(Photo: Nina Westervelt)

(Photo: Nina Westervelt)

In the two and a half years that Ariel Pellman has gone to Hair Metal in Greenpoint, she’s also gone through six hairstyles. See if you can follow along with just a few: When she first visited the six-seater salon, Ariel had some purple in her hair, “but it was mostly black,” she says. “We shaved the side and made that hot pink, so I had purple and pink. Then, we did the same and bleached the tips and did teal on the bottom. And then we shaved it again and did teal with a black skull on the side.” You know, to match her skull earrings; Ariel has twelve pairs in various colors. She’s got a thing for skulls. Which could explain her love for Hair Metal, what with the giant, menacing spray-painted skull behind the hair washing station or the multiple skulls adorning the mirrors, or perhaps the Hair Metal logo itself – a skull and cross-shears.

Growing up, the twenty-seven year-old NYU grad student was a musical theater performer. Now Ariel focuses on costume design in her intensive fifteen-person program. However, that old dramatic flair keeps burning; just look at her current hair color – a mix of “Hot Hot Pink” by Manic Panic and “Cherry Bomb” by Special Effects. What’s on her head could be seen as an expression of what’s on her mind: She’s working on a thesis where she’ll costume design the dark musical Sweeney Todd, which she describes as a “violent passionate story.” Is that a good way to describe her? “Maybe violently passionate,” she says wryly. In her theatre travails, Ariel has worked with Kristen Chenoweth and sang an impromptu rendition of the Muppets “Menomena” song with Harvey Firestein. (It’s a long, serendipitous story.)

Born and raised in New York City with a brief jaunt in Georgia for undergrad, now Ariel lives only blocks away from Hair Metal where they blast everything from The Misfits to Slayer while stylists bleach and blow-dry. She’s a regular at the salon as much as she’s a regular with her hairstylist Brittany White. “I won’t let anyone else touch my hair,” Ariel says. “She’s never done me wrong.” Neither has Hair Metal – in the good times and the bad.

AKA

(Photo: Nina Westervelt)

I was a weird kid. I loved to put anything on that anyone else wouldn’t wear.

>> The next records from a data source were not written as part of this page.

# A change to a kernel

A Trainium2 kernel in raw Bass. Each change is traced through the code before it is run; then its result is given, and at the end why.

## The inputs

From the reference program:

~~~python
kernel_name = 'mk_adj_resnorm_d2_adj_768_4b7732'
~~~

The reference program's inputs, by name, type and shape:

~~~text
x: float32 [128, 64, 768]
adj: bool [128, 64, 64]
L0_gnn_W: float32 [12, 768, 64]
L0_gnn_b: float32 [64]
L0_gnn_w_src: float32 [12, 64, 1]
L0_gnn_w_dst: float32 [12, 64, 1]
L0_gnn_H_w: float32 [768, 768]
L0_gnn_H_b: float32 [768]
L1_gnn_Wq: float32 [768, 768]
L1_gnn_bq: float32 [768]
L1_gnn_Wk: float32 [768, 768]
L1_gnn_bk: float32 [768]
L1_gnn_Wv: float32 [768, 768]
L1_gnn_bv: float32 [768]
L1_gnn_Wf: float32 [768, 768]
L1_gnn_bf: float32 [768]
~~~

What made me want to be a designer rather than a performer was that clothes have a really emotional and psychological impact on how you feel. I think anyone here [at Hair Metal] knows that.

I still love to do karaoke. My go-to is anything by No Doubt. “Spiderwebs” “Sunday Morning” – I love Gwen Stefani. She was definitely a role model growing up. She used to do big pin curls in her hair and I thought that was so cool.

I just ended a really long relationship of six years. I’m very sad. I’m recovering. I’m trying to. You think probably you’re going to get married soon; you hope that maybe you’ll get married soon. I found out that he was just kind of avoiding the fact that he didn’t want that.

It was Christmas Eve, a week after I’d been broken up with. I was alone in my apartment on Christmas Eve. I found the whisky bottle and finished it off and thought, “I’m alone on Christmas Eve! Oh, God!” I started bleaching my hair and that made me feel a lot better. And I did a good job. Hair therapy. I did that.

I’ve done everything from order lunch here to play video games. One of the hair stylists had her [Nintendo] Wii in here, and I was watching them play “Michael Jackson Dance” or whatever it was. It took me three hours to get up the nerve to actually do it because I suck at that shit. And I’m in a bleach hair cap thing dancing in here with the Wii remote. There were two other stylists here and another customer who was having her hair bleached. We were all having a party.